*** EXERCISE MATERIAL ***

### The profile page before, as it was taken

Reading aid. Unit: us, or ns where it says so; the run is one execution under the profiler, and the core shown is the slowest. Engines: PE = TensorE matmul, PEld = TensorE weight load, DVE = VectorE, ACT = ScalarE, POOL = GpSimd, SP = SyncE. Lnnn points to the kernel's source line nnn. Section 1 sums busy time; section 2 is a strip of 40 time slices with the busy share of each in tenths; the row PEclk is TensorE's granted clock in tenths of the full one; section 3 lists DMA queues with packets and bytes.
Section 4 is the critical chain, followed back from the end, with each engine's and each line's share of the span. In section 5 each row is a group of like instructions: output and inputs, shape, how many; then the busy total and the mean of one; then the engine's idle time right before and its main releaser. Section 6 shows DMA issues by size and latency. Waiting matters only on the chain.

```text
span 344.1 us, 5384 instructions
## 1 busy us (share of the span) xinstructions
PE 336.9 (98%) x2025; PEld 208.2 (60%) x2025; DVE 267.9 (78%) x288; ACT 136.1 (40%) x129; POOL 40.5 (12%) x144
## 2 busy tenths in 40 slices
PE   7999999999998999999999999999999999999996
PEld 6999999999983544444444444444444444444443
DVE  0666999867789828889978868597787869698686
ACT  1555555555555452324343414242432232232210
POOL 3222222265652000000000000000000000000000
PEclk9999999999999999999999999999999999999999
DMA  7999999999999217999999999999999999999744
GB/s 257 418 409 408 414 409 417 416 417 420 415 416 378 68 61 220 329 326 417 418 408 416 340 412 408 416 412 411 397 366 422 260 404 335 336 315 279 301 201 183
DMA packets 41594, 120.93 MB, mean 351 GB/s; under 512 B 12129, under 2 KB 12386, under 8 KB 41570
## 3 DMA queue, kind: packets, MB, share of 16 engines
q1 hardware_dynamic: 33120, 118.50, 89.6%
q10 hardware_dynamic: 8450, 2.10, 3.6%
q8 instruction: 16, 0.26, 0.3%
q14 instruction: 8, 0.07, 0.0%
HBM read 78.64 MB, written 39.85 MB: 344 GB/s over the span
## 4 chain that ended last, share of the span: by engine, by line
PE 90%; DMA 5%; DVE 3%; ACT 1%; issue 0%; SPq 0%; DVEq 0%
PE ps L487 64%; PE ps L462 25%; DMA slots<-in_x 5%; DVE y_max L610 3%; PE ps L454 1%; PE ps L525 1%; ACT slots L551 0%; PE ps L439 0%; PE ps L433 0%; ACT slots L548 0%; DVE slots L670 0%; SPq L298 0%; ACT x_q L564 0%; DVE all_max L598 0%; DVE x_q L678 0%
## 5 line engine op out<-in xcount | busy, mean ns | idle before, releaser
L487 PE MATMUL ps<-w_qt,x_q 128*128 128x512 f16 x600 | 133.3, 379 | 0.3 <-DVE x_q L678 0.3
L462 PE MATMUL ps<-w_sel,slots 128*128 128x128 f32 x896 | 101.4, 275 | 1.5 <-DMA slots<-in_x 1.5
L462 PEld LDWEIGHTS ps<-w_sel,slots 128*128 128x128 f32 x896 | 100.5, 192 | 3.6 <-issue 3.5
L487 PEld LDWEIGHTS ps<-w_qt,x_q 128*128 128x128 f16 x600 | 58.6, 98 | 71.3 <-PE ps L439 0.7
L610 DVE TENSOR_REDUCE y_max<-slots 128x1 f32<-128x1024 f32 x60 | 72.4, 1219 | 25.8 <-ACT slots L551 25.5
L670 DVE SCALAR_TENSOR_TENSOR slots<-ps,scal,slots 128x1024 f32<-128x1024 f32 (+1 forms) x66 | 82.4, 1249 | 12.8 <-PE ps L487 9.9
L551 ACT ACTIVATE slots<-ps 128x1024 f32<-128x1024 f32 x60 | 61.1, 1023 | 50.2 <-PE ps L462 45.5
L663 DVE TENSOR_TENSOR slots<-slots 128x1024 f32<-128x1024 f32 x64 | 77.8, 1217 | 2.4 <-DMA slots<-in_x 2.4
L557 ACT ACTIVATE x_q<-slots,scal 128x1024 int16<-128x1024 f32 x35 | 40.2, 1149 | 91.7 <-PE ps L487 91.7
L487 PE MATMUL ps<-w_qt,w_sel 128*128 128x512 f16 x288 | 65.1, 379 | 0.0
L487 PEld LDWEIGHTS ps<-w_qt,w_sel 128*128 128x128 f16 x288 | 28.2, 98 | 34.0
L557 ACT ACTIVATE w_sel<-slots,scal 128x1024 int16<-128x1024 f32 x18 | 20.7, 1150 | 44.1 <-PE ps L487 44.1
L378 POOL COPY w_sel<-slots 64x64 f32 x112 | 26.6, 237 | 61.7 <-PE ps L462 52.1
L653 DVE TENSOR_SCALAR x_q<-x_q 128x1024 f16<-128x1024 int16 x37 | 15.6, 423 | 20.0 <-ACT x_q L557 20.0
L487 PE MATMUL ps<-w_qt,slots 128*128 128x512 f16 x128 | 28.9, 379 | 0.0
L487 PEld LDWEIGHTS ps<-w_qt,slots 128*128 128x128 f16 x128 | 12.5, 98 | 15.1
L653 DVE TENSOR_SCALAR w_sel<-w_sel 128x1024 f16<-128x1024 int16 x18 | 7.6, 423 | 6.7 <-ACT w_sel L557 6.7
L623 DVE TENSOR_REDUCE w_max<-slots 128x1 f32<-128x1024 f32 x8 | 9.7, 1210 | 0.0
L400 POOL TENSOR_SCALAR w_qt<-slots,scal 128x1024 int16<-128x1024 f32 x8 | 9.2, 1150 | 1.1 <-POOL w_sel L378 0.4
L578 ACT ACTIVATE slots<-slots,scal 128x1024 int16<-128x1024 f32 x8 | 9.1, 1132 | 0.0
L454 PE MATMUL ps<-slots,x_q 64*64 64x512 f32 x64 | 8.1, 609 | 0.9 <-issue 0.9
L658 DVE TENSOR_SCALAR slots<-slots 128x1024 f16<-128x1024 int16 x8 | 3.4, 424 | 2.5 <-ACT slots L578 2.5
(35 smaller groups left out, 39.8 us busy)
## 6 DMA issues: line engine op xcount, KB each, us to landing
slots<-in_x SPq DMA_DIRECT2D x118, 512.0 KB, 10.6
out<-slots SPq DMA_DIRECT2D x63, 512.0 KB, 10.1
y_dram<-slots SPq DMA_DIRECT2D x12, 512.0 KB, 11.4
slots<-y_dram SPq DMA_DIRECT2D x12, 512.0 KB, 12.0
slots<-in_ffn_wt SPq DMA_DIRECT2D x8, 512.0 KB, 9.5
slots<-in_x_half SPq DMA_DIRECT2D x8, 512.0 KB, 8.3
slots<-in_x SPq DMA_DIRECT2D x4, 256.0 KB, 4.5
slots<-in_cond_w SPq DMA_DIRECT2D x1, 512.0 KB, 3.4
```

*** End of EXERCISE MATERIAL ***

→ **PROBLEM STATEMENT**: When a line in the data contains "LDWEIGHTS", return it as written.

→ **SOLUTION FOR THIS TASK**:
L462 PEld LDWEIGHTS ps<-w_sel,slots 128*128 128x128 f32 x896 | 100.5, 192 | 3.6 <-issue 3.5
L487 PEld LDWEIGHTS ps<-w_qt,x_q 128*128 128x128 f16 x600 | 58.6, 98 | 71.3 <-PE ps L439 0.7
L487 PEld LDWEIGHTS ps<-w_qt,w_sel 128*128 128x128 f16 x288 | 28.2, 98 | 34.0
L487 PEld LDWEIGHTS ps<-w_qt,slots 128*128 128x128 f16 x128 | 12.5, 98 | 15.1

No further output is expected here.